PUBLISHING PROGRAM: Annual Reviews is a nonprofit publisher dedicated to synthesizing and integrating knowledge for the progress of science and the benefit of society. All 51 of the journals that we publish are review journals. No other science publisher specializes in this way. They are run for researchers, by researchers and have been since the organization was started in 1930 by a group of biochemists who wanted the research literature sifted, reviewed and synthesized. We also publish an award-winning general science magazine (Knowable Magazine) in English and Spanish. Its content is free to read and republish and appears in major media outlets world-wide, including The Washington Post, The Atlantic, and BBC Future. This provides readers with scientifically valid and digestible information via their preferred media outlet. In 2022, we purchased The Charleston Advisor. Our finances are transparent and our products priced to cover costs, not to profit shareholders and investors. We are a small, organization with100 members of staff and a turnover of around $20 million.

Duke University Press

905 W Main St, Ste 18-B Durham, NC 27701 Phone: 888-651-0122 Fax: 919-688-2615 https://www.dukeupress.edu AFFILIATED COMPANIES: Duke University, Scholarly Publishing Collective, Project Euclid. OFFICERS: Dean Smith, Director. ASSOCIATION MEMBERSHIPS, ETC.: Association of University Presses. KEY PRODUCTS AND SERVICES: Print and electronic books and journals, book and journal collections for libraries, print fulfillment and electronic hosting on behalf of partner publishers via the Scholarly Publishing Collective CORE MARKETS/CLIENTELE: Academic and public libraries, scholars/ academics, and general readers. NUMBER OF EMPLOYEES: ~110

NUMBER OF BOOKS PUBLISHED ANNUALLY (PRINT, ELECTRONIC,

OPEN ACCESS, ETC.): 150 books, print and electronic.

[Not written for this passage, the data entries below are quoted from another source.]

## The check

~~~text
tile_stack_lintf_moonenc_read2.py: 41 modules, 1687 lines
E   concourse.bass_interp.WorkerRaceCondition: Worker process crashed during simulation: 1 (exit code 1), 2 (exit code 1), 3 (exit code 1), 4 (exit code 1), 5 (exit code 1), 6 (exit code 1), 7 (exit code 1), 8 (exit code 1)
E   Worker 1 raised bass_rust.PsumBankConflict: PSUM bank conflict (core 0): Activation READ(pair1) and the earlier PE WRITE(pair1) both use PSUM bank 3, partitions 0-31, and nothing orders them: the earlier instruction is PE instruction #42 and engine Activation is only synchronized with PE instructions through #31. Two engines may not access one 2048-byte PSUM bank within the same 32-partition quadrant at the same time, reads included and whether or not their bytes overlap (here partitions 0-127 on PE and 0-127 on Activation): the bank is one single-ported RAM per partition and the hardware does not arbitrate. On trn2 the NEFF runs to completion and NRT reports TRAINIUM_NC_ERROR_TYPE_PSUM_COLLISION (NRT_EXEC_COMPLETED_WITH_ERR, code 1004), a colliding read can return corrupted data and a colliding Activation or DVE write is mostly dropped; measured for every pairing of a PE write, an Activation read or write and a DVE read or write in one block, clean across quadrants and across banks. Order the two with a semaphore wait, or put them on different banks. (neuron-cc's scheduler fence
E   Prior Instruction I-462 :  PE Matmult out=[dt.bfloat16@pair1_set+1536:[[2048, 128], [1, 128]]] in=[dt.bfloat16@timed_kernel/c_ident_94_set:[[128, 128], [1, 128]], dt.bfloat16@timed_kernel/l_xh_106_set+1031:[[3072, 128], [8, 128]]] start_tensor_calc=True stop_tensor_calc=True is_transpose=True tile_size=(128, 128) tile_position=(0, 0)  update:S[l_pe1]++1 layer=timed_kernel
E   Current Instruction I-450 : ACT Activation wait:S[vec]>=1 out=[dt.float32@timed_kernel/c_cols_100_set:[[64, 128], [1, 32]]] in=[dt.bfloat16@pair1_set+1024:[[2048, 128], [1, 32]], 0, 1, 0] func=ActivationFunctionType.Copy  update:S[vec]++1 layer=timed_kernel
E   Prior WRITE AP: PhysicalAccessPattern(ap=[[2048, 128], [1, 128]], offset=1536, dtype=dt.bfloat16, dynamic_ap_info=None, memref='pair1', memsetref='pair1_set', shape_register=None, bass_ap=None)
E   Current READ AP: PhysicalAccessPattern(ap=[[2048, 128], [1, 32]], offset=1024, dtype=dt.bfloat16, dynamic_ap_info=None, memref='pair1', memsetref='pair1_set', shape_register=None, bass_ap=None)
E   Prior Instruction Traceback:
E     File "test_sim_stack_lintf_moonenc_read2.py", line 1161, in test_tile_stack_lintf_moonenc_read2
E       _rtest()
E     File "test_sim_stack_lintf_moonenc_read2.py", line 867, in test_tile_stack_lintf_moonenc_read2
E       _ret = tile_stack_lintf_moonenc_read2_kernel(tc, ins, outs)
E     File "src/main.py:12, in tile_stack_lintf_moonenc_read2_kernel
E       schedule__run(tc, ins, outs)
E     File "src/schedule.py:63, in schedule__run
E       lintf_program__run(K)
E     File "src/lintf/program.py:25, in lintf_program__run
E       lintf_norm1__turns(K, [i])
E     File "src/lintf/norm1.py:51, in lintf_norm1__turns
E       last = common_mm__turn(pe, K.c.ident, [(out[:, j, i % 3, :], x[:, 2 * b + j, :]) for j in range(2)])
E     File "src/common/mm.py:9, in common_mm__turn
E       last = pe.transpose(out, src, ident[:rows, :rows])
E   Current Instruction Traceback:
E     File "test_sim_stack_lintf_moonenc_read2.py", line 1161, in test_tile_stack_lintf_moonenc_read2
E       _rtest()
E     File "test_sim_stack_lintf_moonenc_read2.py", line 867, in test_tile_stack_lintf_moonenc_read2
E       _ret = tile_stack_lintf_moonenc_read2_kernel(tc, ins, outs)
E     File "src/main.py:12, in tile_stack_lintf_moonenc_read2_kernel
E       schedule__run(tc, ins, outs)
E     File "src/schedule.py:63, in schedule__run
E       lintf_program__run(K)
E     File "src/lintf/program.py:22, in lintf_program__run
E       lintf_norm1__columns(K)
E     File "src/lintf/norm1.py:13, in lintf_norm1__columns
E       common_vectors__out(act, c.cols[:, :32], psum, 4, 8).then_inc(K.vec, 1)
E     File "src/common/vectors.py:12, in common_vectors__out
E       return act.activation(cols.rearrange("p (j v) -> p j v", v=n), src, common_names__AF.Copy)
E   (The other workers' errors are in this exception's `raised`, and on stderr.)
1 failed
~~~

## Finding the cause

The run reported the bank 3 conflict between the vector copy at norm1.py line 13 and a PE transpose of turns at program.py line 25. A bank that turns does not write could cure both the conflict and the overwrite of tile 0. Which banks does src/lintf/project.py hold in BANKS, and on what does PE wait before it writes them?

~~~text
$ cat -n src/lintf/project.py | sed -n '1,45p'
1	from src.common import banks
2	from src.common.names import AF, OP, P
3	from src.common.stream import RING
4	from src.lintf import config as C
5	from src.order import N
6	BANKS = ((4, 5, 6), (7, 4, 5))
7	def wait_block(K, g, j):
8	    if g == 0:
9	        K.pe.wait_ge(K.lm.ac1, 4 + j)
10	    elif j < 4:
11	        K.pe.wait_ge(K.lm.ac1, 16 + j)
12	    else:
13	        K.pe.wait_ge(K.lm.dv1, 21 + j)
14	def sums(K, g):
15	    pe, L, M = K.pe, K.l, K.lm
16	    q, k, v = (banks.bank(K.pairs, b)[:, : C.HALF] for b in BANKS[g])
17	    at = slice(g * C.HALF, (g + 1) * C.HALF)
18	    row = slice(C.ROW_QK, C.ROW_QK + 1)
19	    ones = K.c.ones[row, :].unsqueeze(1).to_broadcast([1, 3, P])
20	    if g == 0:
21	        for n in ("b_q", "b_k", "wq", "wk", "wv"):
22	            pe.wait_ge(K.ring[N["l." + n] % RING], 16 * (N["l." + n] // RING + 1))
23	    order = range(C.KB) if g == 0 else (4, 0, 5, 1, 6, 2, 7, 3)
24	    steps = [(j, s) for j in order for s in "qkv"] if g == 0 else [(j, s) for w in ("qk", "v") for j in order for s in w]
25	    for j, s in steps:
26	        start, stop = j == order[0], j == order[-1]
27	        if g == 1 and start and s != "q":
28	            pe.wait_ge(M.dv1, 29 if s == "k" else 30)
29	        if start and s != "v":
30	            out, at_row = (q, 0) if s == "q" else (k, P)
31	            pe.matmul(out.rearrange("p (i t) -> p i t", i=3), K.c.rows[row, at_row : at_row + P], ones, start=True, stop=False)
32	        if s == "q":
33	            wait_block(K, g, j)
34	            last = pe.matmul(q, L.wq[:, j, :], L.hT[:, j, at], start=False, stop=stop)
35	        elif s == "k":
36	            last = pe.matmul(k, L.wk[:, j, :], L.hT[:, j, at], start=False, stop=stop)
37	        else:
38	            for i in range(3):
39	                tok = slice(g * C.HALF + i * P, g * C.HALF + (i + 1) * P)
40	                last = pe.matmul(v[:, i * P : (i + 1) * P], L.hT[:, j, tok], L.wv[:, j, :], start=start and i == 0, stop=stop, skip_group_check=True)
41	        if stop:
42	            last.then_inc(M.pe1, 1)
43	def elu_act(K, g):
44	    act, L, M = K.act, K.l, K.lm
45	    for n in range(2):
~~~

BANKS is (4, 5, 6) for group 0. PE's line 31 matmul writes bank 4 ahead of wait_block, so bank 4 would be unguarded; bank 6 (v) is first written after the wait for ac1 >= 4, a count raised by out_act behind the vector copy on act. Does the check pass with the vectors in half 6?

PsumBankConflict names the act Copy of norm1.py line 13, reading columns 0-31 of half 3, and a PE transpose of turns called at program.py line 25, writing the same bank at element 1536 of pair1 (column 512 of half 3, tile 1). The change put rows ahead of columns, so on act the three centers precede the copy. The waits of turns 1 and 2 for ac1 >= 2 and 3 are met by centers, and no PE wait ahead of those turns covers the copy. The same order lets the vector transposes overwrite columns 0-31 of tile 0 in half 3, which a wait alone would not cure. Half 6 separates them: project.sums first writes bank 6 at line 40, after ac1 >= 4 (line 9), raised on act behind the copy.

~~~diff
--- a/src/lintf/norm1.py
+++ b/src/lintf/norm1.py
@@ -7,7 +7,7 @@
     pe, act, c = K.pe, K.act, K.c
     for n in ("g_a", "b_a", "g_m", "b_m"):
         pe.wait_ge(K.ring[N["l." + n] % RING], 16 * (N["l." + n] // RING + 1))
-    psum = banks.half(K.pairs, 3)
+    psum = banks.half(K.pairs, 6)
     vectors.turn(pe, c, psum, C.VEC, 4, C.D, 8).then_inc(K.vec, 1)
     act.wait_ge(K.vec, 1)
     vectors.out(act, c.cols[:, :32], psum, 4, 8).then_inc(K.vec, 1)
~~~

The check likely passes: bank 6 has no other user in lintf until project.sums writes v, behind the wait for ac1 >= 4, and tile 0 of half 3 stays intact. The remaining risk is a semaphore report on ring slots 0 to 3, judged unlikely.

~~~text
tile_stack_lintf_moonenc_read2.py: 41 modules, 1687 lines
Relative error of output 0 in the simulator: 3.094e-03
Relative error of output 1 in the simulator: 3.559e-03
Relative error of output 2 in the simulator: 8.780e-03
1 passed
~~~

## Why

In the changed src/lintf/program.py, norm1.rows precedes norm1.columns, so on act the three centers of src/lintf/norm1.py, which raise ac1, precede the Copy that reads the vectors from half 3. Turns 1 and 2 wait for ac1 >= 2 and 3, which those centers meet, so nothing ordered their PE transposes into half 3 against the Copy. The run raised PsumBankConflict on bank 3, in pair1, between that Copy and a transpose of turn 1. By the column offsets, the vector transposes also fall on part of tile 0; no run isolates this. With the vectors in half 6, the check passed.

NUMBER OF JOURNALS PUBLISHED ANNUALLY (PRINT,

ELECTRONIC, OPEN ACCESS, ETC.): Over 60.

TOTAL NUMBER OF BOOKS ON YOUR BACKLIST (PRINT,

ELECTRONIC, ETC.): Approx. 3000. TOTAL NUMBER OF JOURNALS CURRENTLY PUBLISHED: 62

HISTORY AND BRIEF DESCRIPTION OF YOUR COMPANY/

PUBLISHING PROGRAM: Founded in 1921 as Trinity College Press, we became Duke University Press in 1926, shortly after Trinity College became Duke University. The Press’s publishing program grew rapidly in the 1990s and became particularly known for expanding interdisciplinary scholarship in the humanities and social sciences and pioneering new fields of inquiry and debate. Today, we continue to seek out new scholarly voices in emerging fields and use our digital platform to support our mission to expand the reach and readership of this important scholarship.

IS THERE ANYTHING ELSE THAT YOU THINK WOULD BE OF

INTEREST TO OUR READERS? Our Library Relations team is excited to see our colleagues in person at the Charleston Library Conference this fall.